- Developer: Inti Creates
- Publisher: Inti Creates
- Director: Yoshihisa Tsuda
- Producer: Takuya Aizu
- Programmer: Hironori Ikeda
- Artists: Yoshitaka Hatakeyama; Munehiro Araki;
- Writers: Toshiaki Tai; Sakiko Nakada;
- Composers: Ippo Yamada; Ryo Kawakami; Aoi Takeda; Mina Hatazoe; Kotaro Yamada;
- Platforms: Nintendo 3DS; Nintendo Switch; PlayStation 4; Windows; Xbox One; Xbox Series X/S;
- Release: Nintendo 3DSJP: August 25, 2016; WW: September 29, 2016; Nintendo SwitchWW: August 31, 2017; PlayStation 4WW: April 23, 2020; WindowsWW: June 22, 2020; Xbox One, Series X/SJP: July 13, 2022; WW: July 14, 2022;
- Genres: Action, platform
- Mode: Single-player

= Azure Striker Gunvolt 2 =

2016 video game

Azure Striker Gunvolt 2, known as Armed Blue: Gunvolt Sou (ガンヴォルト爪) in Japan, is a 2D side-scrolling action-platform video game developed and published by Inti Creates for the Nintendo 3DS. The sequel to Azure Striker Gunvolt, it was released in Japan on August 25, 2016 and worldwide on September 29, 2016. A compilation containing the game and its predecessor, titled Azure Striker Gunvolt: Striker Pack, was also available at retail in Japan and North America.

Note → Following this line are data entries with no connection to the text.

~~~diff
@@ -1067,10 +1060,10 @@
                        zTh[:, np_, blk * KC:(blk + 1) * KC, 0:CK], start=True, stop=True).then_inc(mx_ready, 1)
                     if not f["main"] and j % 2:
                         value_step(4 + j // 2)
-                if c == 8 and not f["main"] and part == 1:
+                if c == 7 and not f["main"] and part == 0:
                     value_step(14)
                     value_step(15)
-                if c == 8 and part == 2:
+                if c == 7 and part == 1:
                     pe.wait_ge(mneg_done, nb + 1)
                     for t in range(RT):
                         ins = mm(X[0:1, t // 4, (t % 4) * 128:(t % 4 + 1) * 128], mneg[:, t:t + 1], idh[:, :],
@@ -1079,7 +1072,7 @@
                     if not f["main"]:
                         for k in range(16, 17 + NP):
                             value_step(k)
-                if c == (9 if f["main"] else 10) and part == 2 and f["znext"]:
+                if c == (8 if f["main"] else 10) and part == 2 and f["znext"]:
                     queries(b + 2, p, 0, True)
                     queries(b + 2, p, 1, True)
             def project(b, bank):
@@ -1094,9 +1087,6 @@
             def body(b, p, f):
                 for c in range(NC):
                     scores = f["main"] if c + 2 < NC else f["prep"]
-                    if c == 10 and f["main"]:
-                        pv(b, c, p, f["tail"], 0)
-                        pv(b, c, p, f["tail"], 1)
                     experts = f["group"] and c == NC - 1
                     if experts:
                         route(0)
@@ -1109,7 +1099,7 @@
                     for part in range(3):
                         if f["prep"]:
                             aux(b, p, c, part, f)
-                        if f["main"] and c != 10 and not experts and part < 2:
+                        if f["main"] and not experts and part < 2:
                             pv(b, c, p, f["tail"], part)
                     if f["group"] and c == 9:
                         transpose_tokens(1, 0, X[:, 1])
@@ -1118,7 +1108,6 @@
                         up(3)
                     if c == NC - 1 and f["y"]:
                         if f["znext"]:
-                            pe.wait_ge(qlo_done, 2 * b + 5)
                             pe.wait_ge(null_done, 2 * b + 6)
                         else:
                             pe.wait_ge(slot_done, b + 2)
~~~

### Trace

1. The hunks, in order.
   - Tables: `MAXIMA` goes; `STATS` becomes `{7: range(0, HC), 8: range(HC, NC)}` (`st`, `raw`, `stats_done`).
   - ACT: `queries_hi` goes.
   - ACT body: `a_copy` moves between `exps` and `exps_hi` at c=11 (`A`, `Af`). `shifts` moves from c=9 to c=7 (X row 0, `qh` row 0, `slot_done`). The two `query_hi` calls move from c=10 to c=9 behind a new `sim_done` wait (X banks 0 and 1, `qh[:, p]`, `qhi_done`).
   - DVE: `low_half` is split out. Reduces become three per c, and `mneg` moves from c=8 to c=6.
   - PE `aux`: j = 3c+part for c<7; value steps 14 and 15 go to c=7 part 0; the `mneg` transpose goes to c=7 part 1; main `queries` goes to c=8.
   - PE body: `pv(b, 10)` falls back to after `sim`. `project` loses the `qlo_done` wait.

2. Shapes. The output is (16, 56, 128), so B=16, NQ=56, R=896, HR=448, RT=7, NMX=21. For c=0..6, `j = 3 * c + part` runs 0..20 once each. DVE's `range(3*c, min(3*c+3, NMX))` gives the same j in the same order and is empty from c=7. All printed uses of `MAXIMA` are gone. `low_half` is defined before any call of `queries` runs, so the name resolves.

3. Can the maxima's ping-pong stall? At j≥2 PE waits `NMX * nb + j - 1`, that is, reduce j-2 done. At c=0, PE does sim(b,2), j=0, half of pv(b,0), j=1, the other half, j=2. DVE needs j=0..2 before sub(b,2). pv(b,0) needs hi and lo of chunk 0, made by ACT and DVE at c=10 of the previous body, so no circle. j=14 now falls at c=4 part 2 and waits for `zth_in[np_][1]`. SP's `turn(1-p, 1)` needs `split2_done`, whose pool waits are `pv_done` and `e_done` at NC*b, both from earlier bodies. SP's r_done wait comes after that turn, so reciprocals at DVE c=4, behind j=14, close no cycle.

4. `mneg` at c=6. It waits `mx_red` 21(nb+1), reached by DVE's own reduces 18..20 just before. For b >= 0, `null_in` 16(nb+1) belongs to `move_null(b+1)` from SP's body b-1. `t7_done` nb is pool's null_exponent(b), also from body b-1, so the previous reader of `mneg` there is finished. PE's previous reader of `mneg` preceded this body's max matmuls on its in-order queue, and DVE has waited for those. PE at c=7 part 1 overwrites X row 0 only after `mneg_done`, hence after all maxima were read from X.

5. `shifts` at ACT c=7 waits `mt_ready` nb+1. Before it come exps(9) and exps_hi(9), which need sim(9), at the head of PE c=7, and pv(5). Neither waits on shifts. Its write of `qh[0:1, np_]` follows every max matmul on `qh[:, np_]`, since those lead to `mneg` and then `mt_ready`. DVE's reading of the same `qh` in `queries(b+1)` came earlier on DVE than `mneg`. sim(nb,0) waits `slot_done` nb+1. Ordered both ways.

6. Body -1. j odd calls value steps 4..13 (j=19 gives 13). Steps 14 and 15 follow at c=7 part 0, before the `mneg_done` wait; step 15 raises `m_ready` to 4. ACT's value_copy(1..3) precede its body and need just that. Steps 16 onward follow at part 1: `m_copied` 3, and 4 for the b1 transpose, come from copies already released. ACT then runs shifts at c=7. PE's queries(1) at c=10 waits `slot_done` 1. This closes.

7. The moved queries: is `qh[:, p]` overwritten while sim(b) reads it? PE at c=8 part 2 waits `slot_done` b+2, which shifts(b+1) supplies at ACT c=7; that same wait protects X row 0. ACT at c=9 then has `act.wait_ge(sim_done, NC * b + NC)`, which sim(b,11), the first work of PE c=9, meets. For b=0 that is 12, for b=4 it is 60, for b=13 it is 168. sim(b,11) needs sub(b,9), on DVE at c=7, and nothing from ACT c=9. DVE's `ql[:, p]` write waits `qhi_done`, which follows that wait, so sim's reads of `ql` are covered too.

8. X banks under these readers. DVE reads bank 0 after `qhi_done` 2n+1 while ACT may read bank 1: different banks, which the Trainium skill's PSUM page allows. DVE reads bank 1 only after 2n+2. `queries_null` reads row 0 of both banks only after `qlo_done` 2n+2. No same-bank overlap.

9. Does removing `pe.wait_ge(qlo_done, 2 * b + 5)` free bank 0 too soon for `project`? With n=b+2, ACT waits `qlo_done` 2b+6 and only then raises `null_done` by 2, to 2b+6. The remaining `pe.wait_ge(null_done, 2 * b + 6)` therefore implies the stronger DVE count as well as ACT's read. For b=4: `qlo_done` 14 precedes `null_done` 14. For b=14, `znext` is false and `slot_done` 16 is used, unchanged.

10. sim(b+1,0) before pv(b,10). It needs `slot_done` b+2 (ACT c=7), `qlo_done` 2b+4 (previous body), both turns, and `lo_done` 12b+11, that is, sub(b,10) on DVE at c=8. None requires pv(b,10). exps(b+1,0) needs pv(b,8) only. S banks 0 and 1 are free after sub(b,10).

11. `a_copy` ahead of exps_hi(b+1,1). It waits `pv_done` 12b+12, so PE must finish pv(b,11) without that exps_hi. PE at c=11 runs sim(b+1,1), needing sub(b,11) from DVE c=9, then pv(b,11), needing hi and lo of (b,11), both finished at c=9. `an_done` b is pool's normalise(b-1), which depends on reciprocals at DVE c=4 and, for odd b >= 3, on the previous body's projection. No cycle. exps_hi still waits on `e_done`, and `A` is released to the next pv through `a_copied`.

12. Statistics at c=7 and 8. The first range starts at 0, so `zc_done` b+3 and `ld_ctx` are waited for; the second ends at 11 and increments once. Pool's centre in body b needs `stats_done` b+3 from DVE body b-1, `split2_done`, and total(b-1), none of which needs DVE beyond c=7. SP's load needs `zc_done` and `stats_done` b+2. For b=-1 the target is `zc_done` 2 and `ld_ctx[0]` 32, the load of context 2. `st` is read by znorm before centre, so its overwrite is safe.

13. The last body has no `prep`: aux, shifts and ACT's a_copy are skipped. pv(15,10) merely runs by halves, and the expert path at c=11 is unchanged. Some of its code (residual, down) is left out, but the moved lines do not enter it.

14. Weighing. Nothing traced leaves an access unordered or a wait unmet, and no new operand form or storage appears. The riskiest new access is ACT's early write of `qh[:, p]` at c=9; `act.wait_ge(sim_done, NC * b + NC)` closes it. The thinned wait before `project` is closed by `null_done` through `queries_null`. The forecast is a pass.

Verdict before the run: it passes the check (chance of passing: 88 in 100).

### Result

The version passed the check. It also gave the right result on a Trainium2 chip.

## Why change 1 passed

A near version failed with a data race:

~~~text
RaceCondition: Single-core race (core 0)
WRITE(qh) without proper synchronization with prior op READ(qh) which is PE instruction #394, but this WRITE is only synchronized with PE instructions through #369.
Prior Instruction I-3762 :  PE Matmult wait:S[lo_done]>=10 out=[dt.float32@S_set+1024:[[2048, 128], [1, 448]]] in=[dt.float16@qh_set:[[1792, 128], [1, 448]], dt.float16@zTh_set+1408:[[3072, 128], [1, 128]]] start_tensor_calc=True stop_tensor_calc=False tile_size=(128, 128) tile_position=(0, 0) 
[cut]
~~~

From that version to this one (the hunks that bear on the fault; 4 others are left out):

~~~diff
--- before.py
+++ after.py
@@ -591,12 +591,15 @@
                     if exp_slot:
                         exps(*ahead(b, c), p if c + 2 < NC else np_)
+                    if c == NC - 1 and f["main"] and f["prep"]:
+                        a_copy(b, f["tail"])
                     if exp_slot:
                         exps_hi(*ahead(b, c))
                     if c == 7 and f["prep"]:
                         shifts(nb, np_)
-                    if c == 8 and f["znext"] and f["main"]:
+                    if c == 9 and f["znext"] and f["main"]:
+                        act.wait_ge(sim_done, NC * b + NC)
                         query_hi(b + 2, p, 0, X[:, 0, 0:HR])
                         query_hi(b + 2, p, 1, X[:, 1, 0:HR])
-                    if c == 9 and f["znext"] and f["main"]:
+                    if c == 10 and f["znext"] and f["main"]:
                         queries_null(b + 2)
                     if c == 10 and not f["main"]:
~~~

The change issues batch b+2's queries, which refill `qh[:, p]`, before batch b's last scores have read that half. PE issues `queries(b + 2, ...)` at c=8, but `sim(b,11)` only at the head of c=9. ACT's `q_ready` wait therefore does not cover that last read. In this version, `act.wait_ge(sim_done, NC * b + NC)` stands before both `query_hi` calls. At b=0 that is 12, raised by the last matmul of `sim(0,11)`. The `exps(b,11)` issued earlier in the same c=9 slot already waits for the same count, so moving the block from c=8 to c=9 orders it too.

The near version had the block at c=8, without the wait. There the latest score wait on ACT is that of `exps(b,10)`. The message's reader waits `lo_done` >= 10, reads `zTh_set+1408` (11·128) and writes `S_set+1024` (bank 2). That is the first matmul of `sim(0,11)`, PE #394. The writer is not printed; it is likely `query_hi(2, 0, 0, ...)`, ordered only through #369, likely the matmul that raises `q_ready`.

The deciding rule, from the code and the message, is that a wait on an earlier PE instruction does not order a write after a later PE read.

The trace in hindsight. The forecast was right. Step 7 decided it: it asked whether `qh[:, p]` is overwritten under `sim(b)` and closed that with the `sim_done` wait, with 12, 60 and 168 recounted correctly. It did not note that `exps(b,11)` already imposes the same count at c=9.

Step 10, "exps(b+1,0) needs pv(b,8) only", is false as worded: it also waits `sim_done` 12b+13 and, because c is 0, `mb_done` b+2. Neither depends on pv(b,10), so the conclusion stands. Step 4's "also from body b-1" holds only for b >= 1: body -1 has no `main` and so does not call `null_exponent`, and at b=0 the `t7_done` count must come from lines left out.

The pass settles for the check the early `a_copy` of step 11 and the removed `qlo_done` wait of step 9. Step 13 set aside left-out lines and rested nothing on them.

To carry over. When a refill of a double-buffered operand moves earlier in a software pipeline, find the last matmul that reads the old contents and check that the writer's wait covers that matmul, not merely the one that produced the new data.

Striker Pack was later released for Nintendo Switch on August 31, 2017 and PlayStation 4 on April 23, 2020. The standalone game was ported to Windows on June 22, 2020 and was released for Xbox One and Xbox Series X/S on July 14, 2022. A sequel, Azure Striker Gunvolt 3 was released in 2022 for Nintendo Switch, Xbox One, Xbox Series X/S, PlayStation 4, PlayStation 5, and Windows.

== Gameplay ==
The gameplay builds from that of the original game. The main character, Gunvolt, controls nearly identically to the previous game, using a gun to lock onto enemies and then using his electric field in order to attack them. Players can also control Copen, a character that played a major role in the previous game. He has a different control scheme to Gunvolt that focuses on his dash attack. Copen can dash into an enemy and slam into it, which locks onto the enemy and allows Copen to shoot it with targeted attacks. He can also use powers from defeated bosses, similar to the Mega Man franchise.

== Plot ==
Sometime after the ambitions of Sumeragi Group controlling the whole population of adepts with the failed "Project Muse" project and the death of their leader, Nova, the Sumeragi Group is in a massive power vacuum. As the story begins, three executives are aboard the Sumeragi airship, Seraph, arguing about the future of Sumeragi, when an alarm breaks out: an intruder has been cornered. The intruder is none other than Gunvolt, who has long left QUILL behind and works as a solo agent. He is accompanied by his girlfriend, Joule, who only exists in the form of Lumen, her own septimal projection known as "The Muse", as she was physically killed in events prior and bonded herself to Gunvolt's septima. The duo make short work of the guards on the Seraph, until they are made aware by Xiao, a young adept whom Gunvolt befriended and acts as his handler on missions, that the Seraph is on a crash course with a skyscraper in the middle of the city. Gunvolt races to stop the Seraph from crashing, forced to use his septimal powers as a magnetic cushion to pull the Seraph away from the building, with Joule amplifying her abilities to their limits.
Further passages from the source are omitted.